Return every line from the records below in which the word "reshape" is found.

**** Data

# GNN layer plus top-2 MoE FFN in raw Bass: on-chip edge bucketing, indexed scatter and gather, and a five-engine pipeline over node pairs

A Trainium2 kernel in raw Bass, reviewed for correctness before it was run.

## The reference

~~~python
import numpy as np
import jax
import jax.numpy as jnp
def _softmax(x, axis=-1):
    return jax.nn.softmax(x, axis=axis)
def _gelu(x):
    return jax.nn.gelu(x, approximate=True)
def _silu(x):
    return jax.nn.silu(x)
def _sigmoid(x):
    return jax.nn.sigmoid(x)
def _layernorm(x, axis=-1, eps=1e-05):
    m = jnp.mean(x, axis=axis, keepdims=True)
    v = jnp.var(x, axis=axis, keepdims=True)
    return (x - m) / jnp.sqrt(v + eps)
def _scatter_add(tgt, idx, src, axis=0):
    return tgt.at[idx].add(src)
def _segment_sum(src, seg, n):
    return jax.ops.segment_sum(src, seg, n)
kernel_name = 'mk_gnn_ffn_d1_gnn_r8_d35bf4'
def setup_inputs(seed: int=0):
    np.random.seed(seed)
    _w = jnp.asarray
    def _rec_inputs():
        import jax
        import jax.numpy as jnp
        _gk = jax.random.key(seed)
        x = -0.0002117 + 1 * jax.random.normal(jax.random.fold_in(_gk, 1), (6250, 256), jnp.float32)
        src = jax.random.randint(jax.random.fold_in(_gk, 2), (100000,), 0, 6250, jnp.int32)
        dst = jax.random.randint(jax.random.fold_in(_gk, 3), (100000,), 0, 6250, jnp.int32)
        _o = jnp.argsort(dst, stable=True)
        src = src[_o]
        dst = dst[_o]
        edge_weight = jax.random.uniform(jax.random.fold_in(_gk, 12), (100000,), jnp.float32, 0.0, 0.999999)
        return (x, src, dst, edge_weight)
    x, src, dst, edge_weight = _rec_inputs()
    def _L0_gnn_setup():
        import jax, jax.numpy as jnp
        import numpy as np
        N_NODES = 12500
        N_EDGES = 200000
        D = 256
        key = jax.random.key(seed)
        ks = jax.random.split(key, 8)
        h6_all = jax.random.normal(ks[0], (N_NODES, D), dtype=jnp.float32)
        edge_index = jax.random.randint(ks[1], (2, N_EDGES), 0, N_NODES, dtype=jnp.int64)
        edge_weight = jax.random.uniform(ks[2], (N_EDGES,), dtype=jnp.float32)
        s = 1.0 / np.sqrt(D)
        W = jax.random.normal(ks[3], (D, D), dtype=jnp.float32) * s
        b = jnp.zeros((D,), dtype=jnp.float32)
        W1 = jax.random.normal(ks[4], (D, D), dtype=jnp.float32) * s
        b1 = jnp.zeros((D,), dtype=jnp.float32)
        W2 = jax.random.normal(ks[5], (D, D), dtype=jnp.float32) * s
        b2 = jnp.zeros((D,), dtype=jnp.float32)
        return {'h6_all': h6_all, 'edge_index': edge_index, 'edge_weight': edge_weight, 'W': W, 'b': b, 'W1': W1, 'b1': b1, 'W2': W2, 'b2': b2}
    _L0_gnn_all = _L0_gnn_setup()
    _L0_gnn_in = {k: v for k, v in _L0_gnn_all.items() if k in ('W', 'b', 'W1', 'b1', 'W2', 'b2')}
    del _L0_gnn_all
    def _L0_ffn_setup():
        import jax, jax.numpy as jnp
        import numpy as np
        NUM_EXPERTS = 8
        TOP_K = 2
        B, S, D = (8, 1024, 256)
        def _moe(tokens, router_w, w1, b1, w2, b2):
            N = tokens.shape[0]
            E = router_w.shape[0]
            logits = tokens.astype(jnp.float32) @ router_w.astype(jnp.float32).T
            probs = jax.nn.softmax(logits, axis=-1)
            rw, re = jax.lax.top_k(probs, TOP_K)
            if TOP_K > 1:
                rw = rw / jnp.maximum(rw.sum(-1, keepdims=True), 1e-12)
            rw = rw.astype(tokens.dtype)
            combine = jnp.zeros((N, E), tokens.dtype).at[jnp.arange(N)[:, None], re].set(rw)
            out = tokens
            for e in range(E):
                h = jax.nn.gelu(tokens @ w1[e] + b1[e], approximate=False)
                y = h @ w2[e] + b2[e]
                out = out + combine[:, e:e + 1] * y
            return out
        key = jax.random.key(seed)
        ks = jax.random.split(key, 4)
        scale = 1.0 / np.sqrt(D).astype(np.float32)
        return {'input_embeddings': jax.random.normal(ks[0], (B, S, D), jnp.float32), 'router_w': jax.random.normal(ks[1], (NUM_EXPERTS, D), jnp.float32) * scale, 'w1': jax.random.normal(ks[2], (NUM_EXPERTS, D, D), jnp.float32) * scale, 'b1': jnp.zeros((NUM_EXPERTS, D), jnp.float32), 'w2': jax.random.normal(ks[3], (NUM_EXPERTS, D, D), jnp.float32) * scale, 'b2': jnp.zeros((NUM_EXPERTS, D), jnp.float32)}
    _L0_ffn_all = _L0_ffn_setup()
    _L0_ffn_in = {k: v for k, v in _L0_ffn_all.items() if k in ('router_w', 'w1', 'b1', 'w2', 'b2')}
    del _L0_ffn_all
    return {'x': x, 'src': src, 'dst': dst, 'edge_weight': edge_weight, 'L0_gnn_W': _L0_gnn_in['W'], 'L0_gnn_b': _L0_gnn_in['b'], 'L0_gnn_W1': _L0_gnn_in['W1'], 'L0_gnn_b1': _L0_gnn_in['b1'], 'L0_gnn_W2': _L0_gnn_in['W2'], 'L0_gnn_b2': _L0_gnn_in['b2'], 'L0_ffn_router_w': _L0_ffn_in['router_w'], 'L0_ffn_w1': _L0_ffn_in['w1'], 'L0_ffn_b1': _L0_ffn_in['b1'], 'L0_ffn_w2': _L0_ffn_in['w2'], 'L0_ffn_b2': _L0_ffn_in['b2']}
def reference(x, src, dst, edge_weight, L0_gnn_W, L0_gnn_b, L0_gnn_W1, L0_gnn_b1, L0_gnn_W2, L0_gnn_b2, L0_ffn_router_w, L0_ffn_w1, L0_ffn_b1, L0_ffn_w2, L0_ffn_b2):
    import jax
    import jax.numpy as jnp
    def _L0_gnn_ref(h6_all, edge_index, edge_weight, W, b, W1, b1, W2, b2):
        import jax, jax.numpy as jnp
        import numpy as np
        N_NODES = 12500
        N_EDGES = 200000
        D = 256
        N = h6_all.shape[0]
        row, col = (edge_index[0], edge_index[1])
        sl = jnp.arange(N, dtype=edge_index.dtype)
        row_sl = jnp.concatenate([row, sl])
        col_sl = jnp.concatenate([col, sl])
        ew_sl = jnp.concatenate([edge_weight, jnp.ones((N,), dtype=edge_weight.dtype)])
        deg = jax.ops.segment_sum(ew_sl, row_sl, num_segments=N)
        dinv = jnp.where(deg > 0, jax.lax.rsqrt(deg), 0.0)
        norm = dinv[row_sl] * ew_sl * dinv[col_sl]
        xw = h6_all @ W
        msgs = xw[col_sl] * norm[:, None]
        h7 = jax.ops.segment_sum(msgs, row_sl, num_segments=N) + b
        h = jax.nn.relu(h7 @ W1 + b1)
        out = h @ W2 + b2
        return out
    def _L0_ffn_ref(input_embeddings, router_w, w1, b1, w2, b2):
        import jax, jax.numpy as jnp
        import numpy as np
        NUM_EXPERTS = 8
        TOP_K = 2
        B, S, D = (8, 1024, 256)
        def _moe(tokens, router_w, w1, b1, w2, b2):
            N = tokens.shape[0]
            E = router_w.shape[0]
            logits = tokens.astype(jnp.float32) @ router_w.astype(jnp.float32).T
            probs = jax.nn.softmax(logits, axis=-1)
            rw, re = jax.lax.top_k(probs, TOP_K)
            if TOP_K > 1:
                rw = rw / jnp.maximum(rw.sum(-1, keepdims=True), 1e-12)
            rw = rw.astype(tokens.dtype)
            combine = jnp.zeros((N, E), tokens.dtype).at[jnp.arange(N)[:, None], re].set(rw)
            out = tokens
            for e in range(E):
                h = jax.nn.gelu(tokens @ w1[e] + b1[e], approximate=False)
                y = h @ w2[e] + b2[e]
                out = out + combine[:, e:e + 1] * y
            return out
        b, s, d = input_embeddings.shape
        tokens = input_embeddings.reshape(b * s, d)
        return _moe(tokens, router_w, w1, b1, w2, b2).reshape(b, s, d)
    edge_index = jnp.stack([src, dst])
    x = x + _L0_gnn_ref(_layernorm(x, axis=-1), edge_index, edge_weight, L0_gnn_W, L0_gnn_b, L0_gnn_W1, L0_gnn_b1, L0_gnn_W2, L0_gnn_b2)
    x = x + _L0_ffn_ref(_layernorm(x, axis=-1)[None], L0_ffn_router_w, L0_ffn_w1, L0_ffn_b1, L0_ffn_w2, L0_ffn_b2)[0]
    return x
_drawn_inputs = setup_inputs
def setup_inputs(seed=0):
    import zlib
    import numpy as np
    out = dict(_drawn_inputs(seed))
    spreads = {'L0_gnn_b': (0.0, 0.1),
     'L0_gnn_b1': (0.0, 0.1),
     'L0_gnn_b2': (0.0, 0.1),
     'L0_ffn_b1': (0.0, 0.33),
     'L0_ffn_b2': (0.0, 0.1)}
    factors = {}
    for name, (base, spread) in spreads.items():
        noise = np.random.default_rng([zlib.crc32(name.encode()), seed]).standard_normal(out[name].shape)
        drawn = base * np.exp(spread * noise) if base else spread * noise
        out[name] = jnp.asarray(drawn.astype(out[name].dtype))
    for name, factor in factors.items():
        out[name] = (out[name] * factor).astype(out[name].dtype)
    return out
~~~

********

■ Your solution ■
        tokens = input_embeddings.reshape(b * s, d)
        return _moe(tokens, router_w, w1, b1, w2, b2).reshape(b, s, d)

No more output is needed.